Hi again,
The simplest explanation of an inflection point is that it is a point where the graph changes from concave upward to concave downward or vice versa.
The simplest explanation of the derivatives comes from simple motion of an object (like a projectile) where we have:
1. distance s
2. velocity ds/dt (first derivative of distance with time)
3. acceleration d^2s/dt^2 (second derivative of distance with time)
4. jerk or jolt d^3s/dt^3 (third derivative of distance with time.
5. I read jounce is the fourth derivative.
and it is easiest to think of the higher derivative as just being the change in the next lower derivative, so the jerk is just the change in acceleration with time. The acceleration of course makes the velocity change, just like the velocity makes the distance change. If you look at a derivative and then the next one just below the very next one such as acceleration and distance, it becomes a little more difficult but then you can think of it as the acceleration is making the distance change faster and faster as time progresses (assuming a positive value).

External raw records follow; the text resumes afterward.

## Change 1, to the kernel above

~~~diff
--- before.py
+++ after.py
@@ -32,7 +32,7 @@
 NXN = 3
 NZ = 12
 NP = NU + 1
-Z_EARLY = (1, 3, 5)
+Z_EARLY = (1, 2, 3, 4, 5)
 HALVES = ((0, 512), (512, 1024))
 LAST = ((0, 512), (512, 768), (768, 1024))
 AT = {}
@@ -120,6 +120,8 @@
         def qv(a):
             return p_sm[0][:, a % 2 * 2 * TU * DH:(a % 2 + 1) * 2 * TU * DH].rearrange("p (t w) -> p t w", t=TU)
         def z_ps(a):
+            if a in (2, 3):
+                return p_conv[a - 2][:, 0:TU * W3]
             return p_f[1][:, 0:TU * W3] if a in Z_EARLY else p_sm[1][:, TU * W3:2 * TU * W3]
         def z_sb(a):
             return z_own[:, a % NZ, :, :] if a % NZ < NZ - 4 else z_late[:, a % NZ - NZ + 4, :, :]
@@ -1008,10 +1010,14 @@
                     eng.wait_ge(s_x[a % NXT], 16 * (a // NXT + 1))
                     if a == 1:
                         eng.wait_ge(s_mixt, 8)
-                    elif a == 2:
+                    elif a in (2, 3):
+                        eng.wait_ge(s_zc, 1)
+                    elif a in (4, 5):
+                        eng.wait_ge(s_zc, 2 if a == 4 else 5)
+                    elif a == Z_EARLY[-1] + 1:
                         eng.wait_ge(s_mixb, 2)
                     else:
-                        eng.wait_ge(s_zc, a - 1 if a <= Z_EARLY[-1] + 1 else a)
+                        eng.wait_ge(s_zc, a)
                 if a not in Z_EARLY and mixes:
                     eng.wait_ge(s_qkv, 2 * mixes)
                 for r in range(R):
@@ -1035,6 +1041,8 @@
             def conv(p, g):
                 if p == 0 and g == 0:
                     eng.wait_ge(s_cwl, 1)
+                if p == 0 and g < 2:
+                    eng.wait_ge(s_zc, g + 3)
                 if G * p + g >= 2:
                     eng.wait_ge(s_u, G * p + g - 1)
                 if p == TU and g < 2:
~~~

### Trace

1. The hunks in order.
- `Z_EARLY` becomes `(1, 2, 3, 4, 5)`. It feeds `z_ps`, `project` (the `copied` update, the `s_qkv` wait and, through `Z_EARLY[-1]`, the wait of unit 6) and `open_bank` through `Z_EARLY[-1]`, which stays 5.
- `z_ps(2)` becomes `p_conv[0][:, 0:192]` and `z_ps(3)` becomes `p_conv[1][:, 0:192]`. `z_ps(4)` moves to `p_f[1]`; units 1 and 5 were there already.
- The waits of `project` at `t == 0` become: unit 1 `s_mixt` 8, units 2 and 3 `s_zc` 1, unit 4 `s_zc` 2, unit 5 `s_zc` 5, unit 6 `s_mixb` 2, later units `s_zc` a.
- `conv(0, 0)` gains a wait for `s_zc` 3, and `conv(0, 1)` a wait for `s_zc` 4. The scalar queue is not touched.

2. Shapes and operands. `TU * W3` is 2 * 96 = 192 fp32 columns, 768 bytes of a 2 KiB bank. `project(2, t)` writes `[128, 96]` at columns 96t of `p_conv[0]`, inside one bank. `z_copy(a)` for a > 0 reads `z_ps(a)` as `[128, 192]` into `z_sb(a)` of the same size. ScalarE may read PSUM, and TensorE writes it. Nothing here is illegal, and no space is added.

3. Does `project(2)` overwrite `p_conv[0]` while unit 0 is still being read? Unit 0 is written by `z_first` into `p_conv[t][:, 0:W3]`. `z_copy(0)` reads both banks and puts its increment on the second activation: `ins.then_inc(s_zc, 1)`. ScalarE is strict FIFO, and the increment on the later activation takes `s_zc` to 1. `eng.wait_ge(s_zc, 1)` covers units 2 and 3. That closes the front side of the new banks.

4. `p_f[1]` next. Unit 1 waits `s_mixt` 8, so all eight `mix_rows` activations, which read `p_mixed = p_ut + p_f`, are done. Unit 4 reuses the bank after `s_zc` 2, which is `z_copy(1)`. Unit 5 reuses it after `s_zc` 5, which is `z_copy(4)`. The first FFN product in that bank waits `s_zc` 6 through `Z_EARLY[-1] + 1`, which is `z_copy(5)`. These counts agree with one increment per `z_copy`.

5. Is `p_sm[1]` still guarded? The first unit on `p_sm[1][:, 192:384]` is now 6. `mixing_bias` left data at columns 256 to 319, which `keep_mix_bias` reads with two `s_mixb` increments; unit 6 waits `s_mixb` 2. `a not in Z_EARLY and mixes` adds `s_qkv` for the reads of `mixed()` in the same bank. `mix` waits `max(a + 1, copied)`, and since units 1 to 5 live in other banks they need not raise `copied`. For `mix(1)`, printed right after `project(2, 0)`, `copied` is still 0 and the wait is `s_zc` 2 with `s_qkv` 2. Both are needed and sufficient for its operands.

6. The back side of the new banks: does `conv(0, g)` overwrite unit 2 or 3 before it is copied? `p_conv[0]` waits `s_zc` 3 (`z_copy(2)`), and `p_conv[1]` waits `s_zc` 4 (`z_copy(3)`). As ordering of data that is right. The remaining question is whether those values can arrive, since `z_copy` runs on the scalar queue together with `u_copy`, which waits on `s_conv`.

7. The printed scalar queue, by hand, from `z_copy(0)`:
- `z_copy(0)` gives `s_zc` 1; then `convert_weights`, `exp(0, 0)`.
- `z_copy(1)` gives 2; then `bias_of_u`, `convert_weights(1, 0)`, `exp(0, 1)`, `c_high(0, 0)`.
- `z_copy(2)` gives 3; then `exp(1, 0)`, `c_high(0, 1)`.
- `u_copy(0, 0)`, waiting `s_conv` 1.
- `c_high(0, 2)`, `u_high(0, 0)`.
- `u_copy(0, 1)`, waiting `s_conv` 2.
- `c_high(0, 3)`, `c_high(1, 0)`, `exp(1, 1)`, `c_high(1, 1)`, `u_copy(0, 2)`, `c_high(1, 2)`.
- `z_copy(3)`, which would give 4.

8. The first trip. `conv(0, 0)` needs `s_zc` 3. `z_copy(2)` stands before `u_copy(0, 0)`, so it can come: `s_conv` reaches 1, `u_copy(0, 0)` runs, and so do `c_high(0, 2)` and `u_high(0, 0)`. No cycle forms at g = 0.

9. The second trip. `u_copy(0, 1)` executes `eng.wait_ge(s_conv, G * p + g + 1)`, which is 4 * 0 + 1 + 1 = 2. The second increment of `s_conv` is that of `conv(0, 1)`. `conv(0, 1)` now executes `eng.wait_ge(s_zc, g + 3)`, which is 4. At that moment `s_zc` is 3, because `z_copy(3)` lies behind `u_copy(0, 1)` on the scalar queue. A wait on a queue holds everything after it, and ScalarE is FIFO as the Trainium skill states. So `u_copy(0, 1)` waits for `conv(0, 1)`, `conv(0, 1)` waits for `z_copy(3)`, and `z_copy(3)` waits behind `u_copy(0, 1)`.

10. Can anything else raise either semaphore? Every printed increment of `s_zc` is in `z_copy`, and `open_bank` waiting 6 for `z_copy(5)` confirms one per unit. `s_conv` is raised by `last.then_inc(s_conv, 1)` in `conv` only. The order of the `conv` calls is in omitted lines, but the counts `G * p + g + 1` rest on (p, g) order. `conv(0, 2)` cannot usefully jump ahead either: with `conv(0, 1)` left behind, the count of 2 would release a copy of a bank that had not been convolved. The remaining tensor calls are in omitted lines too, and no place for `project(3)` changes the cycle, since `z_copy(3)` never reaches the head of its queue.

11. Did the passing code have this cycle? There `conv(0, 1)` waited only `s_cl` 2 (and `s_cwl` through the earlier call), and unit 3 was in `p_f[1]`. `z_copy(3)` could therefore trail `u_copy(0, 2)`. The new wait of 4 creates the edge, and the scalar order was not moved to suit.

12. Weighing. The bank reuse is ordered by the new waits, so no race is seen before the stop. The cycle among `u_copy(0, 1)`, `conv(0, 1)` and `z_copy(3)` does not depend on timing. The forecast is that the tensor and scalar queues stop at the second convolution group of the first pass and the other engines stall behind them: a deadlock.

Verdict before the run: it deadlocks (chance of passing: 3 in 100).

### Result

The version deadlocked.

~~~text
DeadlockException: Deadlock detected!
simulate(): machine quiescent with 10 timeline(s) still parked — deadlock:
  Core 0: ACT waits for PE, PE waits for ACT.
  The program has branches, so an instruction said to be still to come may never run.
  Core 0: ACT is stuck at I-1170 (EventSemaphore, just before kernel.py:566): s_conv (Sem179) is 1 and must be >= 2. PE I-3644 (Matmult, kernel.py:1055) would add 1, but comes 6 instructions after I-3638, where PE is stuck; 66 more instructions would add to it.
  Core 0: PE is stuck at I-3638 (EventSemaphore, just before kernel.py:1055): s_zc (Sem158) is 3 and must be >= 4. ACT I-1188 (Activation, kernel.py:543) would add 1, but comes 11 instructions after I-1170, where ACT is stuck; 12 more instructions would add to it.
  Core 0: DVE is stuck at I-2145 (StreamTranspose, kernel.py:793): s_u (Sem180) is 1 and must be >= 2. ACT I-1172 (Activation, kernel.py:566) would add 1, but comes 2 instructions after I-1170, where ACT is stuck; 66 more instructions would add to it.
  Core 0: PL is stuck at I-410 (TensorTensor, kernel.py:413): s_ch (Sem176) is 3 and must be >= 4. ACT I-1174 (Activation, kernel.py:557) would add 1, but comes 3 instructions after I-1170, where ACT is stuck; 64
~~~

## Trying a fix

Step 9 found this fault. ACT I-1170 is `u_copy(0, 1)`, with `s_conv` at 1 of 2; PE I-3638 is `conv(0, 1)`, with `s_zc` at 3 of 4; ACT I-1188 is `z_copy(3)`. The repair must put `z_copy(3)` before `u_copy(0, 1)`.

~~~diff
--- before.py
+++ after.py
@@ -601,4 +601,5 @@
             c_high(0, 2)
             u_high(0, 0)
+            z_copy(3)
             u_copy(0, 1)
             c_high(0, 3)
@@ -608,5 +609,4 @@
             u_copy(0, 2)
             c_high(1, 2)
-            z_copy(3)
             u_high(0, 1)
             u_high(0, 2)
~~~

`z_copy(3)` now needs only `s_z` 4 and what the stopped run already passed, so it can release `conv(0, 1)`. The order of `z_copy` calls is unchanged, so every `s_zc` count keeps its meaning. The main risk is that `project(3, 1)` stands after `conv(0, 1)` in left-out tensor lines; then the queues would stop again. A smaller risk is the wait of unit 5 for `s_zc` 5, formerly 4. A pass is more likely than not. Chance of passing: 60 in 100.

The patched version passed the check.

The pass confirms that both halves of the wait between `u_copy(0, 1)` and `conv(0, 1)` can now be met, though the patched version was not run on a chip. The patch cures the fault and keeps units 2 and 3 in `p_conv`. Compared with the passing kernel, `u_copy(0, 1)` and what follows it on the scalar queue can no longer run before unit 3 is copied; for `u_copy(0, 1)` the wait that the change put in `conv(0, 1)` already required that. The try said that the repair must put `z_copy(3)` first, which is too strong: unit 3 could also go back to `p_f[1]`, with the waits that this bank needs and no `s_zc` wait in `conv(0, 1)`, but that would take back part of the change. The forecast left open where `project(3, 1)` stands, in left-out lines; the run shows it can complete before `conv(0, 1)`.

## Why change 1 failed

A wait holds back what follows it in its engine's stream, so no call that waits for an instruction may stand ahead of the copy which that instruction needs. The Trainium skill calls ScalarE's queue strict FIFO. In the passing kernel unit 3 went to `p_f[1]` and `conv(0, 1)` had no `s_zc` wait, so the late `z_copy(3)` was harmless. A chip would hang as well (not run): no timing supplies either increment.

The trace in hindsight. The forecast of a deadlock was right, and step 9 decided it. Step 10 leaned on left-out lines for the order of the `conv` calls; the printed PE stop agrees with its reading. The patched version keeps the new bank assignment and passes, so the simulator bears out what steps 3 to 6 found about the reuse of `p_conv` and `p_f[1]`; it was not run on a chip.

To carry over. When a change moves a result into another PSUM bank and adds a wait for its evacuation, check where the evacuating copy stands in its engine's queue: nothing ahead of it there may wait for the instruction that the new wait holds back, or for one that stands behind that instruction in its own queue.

And the functional outlook is similar too, for example the third derivative will tell us about the inflection points in the velocity, similar to how the second derivative tells us about the inflection points in the distance.
You can then start to link up to something like F=ma, where if we have a constant acceleration and constant mass this means we are pushing on an object with a constant force and it is moving through space, but since acceleration is the first derivative of velocity, it's the slope of the velocity so if it is positive then the graph of the velocity is increasing, which means the object is going faster and faster. If we add a jerk, the object will go faster than faster-and-faster because a will increase (even with constant jerk).
When you look at these derivatives in terms of distance in the motion, it starts to make a lot of sense.
Oh yeah, if you want to fully explain "the point where the tangent meets the curve", we can start with a curve that is first concave downward and then later some time changes to concave upward.
As we start at the left side of the curve, we can track the tangent to that curve and we see slope getting less and less positive, until it reaches the peak and then it is zero, then continues to get less and less positive, but only up to the inflection point where "the tangent meets the curve" and then the slope starts to get more and more negative. The tangent runs into the curve (at a very local point) because the tangent is straight and even a small distance away it intersects the curve itself. It never intersects the curve (locally) before or after again that unless it hits another inflection point.
If a car were traveling along the path of the curve, it would be constantly turning right but then once it hit the inflection point it would have to start turning left or it would run off the road. So from an intrinsic point of view, it's when the intrinsic angle changes polarity.